EXERCISE: Please take the records that follow and repeat exactly the lines starting with the line with "and 257-column logits." and going on through the line with "- SP: waits".

SOURCE DATA:
= = =
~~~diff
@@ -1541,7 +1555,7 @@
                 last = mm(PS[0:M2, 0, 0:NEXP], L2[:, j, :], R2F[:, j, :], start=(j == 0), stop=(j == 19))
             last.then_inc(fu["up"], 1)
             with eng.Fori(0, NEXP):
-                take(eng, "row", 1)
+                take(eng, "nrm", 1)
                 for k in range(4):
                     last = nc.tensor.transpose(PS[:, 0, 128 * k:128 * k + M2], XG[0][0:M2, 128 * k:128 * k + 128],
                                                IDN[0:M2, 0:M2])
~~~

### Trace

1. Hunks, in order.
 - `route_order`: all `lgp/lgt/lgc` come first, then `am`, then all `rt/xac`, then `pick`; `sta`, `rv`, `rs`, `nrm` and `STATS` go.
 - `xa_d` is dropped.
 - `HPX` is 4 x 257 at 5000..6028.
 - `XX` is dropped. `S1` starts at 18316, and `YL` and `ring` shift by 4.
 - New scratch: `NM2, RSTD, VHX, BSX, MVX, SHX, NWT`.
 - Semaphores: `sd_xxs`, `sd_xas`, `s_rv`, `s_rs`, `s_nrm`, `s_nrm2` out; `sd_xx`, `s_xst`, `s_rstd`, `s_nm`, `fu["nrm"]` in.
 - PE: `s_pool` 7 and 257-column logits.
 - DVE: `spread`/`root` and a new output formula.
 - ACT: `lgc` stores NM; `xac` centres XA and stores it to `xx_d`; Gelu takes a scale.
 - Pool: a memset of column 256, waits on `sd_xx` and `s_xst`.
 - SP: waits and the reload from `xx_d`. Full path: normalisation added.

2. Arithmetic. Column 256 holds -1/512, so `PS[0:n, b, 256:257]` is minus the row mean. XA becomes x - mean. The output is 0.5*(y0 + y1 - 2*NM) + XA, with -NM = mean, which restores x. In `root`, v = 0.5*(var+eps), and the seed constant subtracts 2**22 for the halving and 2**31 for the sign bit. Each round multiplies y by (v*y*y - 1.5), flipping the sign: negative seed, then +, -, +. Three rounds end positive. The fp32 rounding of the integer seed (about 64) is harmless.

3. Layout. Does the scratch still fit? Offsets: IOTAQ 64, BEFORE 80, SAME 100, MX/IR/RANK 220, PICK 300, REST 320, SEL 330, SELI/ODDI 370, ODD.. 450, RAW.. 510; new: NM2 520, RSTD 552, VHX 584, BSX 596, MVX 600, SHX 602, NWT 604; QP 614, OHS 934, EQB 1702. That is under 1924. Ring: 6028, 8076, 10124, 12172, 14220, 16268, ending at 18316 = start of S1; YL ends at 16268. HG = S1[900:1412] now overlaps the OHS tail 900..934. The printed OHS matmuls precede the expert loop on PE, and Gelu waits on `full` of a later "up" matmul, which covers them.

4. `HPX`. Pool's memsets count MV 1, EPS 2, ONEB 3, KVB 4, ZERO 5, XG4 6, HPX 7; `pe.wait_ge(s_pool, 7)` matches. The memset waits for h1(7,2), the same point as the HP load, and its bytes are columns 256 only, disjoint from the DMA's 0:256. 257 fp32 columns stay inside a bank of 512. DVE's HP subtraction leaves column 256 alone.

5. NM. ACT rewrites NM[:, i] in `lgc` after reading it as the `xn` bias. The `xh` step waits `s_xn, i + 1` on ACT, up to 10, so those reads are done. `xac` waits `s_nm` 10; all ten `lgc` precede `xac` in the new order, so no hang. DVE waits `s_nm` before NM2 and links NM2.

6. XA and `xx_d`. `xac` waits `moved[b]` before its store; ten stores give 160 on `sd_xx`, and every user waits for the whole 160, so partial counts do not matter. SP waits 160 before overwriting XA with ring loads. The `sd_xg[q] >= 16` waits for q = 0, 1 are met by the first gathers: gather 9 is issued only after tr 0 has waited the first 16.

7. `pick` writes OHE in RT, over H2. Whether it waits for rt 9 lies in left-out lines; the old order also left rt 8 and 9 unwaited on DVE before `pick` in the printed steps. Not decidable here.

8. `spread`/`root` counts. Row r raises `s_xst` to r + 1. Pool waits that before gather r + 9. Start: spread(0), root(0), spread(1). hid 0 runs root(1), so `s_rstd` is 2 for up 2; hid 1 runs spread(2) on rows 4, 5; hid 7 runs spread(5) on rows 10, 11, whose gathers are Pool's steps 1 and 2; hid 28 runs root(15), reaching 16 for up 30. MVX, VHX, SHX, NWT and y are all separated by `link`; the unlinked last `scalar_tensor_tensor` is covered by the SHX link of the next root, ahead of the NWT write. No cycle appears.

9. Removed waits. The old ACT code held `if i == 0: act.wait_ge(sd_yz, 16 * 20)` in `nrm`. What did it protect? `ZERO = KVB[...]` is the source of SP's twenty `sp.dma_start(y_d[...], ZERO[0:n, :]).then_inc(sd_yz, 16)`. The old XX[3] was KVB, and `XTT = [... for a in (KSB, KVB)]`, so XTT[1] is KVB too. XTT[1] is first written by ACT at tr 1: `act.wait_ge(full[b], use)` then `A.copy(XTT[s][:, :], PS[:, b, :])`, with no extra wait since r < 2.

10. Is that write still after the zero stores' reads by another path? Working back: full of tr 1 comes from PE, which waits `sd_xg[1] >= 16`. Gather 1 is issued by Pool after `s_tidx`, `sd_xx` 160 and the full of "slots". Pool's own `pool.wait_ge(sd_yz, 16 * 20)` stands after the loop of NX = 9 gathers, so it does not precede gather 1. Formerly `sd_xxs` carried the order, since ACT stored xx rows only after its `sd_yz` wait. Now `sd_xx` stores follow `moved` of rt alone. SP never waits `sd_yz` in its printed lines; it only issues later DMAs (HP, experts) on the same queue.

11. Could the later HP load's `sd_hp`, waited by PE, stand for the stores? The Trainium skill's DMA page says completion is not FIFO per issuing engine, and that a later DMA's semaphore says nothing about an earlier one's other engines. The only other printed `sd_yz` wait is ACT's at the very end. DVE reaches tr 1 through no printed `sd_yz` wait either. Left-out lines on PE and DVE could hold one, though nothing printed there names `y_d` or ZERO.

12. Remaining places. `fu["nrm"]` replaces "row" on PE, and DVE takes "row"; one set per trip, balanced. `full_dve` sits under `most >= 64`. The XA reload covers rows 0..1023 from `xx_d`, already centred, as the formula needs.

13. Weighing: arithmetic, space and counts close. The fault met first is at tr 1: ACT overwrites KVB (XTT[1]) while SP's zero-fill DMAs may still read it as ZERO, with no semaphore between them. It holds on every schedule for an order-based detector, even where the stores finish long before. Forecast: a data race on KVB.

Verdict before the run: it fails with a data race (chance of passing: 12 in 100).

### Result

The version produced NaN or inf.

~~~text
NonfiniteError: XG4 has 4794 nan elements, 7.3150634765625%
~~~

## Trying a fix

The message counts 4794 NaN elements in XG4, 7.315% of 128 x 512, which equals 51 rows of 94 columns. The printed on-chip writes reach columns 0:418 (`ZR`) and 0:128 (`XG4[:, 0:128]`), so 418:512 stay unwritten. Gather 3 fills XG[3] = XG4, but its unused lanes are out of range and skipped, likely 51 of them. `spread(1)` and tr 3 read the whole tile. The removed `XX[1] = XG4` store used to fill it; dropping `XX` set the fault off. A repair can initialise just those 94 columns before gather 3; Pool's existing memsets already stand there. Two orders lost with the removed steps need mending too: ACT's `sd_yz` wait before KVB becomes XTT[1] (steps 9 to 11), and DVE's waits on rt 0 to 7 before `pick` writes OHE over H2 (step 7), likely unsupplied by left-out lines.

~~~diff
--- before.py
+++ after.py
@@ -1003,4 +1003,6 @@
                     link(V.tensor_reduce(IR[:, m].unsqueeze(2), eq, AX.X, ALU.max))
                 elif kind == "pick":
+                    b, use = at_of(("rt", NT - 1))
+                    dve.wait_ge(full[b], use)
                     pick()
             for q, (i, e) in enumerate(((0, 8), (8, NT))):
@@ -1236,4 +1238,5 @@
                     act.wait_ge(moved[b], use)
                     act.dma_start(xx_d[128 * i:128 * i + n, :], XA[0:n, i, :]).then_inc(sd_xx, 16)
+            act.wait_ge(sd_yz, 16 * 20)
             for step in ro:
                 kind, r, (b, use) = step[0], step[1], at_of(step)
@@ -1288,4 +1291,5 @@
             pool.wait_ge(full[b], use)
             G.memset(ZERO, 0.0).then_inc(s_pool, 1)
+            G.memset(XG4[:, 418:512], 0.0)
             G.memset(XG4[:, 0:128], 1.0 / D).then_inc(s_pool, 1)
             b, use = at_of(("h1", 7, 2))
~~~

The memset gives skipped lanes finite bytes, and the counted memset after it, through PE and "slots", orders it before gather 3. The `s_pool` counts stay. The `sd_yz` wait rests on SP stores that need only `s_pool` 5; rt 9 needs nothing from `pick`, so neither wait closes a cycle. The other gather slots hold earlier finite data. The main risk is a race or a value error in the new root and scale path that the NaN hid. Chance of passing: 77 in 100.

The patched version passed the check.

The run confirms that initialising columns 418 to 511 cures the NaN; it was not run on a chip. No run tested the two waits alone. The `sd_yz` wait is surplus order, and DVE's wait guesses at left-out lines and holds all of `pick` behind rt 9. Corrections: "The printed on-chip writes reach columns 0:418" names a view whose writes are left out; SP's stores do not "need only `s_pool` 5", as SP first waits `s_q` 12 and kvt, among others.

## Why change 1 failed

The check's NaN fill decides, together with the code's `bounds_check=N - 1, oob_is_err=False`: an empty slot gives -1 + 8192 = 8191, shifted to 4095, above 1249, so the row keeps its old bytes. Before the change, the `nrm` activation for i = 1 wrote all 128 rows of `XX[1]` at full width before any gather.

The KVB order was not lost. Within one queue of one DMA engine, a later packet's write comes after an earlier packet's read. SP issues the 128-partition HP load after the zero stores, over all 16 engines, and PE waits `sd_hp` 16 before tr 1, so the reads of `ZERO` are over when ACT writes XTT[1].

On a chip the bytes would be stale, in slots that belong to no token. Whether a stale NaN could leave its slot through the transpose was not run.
= = =
YOUR RESPONSE:
 - PE: `s_pool` 7 and 257-column logits.
 - DVE: `spread`/`root` and a new output formula.
 - ACT: `lgc` stores NM; `xac` centres XA and stores it to `xx_d`; Gelu takes a scale.
 - Pool: a memset of column 256, waits on `sd_xx` and `s_xst`.
 - SP: waits and the reload from `xx_d`. Full path: normalisation added.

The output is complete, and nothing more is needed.